╭──
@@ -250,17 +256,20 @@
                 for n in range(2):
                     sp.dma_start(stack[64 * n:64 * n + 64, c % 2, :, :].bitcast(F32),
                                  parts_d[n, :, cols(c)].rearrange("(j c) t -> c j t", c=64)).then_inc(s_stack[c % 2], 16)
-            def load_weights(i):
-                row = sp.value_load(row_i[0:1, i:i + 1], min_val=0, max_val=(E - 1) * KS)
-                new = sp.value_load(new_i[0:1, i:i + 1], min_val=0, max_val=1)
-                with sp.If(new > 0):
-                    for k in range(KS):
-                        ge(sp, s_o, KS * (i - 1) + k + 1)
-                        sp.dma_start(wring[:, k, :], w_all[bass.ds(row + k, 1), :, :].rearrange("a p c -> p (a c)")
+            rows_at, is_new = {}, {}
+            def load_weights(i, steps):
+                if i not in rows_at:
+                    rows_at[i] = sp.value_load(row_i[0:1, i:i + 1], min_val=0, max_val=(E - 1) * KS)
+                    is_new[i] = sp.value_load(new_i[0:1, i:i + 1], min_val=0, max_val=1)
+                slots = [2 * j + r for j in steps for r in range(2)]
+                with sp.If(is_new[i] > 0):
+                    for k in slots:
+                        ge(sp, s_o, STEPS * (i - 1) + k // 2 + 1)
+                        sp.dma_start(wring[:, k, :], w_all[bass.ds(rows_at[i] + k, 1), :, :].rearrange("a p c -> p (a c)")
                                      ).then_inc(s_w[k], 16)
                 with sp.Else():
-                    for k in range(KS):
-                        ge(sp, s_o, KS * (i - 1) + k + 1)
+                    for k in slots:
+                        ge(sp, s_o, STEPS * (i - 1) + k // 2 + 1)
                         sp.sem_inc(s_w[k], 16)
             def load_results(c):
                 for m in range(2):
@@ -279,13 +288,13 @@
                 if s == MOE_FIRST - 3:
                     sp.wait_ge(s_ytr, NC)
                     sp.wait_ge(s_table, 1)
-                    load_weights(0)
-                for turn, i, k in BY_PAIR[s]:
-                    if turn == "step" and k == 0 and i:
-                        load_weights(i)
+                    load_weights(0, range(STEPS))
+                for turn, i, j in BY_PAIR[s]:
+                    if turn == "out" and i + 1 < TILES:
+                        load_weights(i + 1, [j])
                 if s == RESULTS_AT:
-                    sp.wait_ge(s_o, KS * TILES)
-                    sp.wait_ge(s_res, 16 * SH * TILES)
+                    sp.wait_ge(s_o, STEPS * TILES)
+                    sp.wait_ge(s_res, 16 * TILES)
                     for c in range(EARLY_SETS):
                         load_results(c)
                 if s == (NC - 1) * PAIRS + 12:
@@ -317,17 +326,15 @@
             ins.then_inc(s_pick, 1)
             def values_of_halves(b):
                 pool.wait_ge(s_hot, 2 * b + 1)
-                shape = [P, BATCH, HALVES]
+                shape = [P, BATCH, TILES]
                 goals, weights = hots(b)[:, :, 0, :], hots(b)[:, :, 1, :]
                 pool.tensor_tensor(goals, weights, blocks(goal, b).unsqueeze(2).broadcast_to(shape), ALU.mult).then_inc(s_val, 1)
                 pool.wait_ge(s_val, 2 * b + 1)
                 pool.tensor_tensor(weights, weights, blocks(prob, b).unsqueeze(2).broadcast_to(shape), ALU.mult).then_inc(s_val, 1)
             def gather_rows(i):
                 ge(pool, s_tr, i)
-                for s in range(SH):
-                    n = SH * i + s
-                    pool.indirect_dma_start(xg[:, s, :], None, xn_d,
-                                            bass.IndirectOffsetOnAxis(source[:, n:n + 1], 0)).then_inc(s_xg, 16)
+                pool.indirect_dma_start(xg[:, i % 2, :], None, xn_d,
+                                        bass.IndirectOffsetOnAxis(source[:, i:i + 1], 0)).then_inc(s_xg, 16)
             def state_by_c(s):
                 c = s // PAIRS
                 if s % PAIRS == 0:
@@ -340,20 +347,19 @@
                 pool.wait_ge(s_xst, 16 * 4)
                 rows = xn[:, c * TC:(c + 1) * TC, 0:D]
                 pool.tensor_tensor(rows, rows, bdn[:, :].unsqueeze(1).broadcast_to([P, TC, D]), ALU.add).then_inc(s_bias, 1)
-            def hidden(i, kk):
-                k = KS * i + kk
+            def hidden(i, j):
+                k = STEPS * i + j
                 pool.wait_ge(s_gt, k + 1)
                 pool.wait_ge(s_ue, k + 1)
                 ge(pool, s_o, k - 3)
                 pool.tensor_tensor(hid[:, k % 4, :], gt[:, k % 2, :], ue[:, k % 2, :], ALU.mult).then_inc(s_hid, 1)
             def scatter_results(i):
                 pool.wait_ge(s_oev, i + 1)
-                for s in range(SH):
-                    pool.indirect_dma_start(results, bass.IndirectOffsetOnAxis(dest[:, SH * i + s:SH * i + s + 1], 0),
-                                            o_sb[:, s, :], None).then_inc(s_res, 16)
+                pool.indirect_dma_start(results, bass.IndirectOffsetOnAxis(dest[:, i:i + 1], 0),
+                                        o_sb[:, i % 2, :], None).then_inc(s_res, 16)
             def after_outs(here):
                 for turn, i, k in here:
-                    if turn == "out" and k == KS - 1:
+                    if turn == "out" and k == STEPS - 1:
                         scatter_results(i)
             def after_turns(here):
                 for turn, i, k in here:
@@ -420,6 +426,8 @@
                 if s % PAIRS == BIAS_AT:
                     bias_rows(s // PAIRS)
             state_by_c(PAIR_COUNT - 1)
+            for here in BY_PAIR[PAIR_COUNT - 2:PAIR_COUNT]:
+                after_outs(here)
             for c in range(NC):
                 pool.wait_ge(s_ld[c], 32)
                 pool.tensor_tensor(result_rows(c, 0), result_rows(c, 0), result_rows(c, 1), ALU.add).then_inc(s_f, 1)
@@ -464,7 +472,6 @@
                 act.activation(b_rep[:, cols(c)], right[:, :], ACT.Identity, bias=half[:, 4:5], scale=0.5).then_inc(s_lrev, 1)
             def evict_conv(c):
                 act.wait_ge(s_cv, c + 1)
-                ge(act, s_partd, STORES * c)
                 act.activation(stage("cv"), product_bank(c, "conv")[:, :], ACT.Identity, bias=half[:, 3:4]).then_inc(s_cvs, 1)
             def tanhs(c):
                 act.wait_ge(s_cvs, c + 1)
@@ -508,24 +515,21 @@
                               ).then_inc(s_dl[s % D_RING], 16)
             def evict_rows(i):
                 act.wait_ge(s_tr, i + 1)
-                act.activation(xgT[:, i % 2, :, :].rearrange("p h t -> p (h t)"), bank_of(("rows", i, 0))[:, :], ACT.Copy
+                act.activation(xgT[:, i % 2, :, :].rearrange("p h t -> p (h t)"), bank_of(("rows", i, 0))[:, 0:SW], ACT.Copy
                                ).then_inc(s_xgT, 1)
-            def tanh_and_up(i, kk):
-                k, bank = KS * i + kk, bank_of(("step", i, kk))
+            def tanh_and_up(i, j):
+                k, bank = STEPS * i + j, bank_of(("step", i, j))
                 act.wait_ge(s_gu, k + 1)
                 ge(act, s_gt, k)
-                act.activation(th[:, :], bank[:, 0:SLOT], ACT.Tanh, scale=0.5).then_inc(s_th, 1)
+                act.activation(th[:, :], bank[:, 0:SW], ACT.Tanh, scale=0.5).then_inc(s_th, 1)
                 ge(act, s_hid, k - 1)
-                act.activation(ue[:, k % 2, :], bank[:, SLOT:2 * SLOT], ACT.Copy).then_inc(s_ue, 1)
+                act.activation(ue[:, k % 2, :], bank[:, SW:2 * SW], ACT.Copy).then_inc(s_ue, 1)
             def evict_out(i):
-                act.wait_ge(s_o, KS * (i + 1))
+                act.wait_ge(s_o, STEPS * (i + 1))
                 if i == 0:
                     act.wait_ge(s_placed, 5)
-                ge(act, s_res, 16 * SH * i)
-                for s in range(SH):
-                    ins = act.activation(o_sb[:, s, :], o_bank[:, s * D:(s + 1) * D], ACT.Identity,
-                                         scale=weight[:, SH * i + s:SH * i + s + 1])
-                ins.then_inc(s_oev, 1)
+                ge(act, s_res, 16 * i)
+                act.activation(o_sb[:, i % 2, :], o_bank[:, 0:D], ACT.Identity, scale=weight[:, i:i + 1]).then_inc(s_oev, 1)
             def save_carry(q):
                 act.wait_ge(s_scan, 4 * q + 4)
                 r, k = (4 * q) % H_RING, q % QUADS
╰──
╭──
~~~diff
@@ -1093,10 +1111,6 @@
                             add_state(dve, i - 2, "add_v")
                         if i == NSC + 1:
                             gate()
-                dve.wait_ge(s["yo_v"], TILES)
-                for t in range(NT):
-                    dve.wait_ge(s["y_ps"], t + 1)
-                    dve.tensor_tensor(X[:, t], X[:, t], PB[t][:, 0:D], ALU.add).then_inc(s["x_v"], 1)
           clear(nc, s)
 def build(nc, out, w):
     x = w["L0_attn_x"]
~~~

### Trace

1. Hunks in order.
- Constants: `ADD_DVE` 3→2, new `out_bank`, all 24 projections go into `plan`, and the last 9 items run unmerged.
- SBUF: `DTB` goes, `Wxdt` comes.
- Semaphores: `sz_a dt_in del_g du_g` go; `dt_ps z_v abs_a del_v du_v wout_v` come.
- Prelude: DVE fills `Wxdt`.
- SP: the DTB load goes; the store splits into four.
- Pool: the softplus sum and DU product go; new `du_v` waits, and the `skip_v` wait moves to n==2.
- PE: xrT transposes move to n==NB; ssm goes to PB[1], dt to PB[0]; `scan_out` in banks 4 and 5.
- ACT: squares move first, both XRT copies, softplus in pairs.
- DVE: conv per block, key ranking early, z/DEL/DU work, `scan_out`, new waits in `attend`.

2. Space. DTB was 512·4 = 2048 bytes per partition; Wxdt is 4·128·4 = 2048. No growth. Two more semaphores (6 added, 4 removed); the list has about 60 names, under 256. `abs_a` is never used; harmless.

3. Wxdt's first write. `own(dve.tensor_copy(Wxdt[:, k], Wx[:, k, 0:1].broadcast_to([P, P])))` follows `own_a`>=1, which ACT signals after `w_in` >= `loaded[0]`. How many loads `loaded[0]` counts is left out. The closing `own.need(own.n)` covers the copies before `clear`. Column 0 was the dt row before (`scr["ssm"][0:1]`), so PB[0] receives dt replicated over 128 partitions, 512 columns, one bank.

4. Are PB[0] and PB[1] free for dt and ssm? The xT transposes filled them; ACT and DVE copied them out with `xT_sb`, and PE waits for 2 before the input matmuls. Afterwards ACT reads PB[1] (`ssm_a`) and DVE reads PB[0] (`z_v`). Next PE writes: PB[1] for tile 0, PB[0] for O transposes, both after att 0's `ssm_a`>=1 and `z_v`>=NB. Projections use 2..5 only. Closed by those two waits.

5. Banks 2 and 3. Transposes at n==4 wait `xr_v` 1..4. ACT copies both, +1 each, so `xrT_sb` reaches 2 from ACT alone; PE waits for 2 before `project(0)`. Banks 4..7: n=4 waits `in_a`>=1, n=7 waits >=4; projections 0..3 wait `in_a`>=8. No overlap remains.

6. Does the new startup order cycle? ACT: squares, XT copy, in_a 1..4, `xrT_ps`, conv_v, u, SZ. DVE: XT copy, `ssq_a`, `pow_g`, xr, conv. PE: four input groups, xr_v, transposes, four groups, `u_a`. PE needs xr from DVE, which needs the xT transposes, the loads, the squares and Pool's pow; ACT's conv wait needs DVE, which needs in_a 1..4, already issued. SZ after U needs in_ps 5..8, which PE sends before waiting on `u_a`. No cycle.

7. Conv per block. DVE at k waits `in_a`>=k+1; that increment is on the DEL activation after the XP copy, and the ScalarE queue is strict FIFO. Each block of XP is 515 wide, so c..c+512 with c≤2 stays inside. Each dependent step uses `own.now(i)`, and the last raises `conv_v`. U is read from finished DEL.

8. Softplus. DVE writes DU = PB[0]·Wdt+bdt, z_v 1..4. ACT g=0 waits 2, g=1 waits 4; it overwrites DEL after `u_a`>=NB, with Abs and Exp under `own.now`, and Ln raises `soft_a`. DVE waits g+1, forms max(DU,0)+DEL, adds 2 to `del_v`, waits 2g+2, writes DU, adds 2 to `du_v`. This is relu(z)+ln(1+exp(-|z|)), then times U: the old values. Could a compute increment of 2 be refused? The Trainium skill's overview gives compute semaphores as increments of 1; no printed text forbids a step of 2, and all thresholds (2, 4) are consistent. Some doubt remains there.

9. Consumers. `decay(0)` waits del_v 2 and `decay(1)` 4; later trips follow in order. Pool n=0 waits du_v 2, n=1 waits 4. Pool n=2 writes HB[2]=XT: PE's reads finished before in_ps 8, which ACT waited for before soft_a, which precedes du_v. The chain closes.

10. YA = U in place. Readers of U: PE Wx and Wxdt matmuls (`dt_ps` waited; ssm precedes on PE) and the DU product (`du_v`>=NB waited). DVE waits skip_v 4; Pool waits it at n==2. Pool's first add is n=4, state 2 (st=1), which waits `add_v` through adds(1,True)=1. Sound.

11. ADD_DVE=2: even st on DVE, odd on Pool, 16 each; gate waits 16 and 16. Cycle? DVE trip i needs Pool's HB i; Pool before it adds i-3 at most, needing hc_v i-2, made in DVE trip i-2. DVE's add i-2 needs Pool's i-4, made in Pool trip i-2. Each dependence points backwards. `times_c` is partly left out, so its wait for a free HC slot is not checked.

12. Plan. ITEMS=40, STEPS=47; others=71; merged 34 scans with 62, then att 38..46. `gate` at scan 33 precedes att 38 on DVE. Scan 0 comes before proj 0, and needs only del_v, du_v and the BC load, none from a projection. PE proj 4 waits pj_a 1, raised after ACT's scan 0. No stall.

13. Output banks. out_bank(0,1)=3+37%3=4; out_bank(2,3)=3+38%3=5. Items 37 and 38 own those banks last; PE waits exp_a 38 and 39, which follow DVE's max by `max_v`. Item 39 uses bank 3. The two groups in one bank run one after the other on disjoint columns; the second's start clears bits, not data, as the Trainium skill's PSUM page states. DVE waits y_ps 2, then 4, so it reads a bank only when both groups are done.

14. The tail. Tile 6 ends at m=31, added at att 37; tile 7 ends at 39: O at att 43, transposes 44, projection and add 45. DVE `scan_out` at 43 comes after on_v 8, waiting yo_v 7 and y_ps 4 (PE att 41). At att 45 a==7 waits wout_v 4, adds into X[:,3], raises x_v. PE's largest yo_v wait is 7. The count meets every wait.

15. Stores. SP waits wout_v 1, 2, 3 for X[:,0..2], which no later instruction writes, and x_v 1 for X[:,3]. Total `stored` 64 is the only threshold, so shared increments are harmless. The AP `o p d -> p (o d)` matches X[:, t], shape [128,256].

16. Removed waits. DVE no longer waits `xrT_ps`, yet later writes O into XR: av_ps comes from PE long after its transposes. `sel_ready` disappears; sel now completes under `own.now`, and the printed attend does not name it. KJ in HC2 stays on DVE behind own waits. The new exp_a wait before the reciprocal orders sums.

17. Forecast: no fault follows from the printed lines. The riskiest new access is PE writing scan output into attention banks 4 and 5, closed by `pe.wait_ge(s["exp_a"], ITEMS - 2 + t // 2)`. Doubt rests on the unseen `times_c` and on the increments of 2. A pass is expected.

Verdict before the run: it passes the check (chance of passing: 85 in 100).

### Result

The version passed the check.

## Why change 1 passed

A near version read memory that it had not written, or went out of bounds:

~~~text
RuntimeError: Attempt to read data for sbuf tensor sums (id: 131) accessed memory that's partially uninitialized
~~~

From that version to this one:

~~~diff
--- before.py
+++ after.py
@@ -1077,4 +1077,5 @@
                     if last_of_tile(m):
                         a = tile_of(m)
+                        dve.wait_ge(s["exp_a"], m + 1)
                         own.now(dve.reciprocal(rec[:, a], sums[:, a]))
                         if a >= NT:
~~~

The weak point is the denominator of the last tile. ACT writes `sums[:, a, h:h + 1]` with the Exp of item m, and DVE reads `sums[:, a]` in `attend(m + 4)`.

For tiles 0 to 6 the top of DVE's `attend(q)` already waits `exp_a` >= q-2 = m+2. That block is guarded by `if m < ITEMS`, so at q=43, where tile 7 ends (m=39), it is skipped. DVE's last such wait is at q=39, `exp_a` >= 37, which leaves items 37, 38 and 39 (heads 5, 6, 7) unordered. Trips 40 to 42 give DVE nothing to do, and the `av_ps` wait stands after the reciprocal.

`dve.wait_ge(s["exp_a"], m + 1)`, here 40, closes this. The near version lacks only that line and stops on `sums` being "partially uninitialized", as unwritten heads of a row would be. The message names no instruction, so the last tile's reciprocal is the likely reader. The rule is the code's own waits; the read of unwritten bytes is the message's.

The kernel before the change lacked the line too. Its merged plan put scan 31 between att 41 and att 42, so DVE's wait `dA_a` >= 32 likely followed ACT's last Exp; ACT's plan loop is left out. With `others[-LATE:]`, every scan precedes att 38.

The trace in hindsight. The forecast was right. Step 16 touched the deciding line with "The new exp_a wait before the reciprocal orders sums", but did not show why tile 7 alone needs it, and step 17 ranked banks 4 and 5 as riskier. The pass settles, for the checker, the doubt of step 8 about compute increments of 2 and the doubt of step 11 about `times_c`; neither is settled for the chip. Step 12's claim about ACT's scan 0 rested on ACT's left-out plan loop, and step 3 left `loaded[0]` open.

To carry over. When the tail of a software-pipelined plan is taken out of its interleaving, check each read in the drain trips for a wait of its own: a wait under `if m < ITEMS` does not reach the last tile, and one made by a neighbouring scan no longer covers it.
╰──
◆ Exercise:
I would like you to report every line in the listing above that contains "waiting".

◆ Answer for the task:
6. Does the new startup order cycle? ACT: squares, XT copy, in_a 1..4, `xrT_ps`, conv_v, u, SZ. DVE: XT copy, `ssq_a`, `pow_g`, xr, conv. PE: four input groups, xr_v, transposes, four groups, `u_a`. PE needs xr from DVE, which needs the xT transposes, the loads, the squares and Pool's pow; ACT's conv wait needs DVE, which needs in_a 1..4, already issued. SZ after U needs in_ps 5..8, which PE sends before waiting on `u_a`. No cycle.
14. The tail. Tile 6 ends at m=31, added at att 37; tile 7 ends at 39: O at att 43, transposes 44, projection and add 45. DVE `scan_out` at 43 comes after on_v 8, waiting yo_v 7 and y_ps 4 (PE att 41). At att 45 a==7 waits wout_v 4, adds into X[:,3], raises x_v. PE's largest yo_v wait is 7. The count meets every wait.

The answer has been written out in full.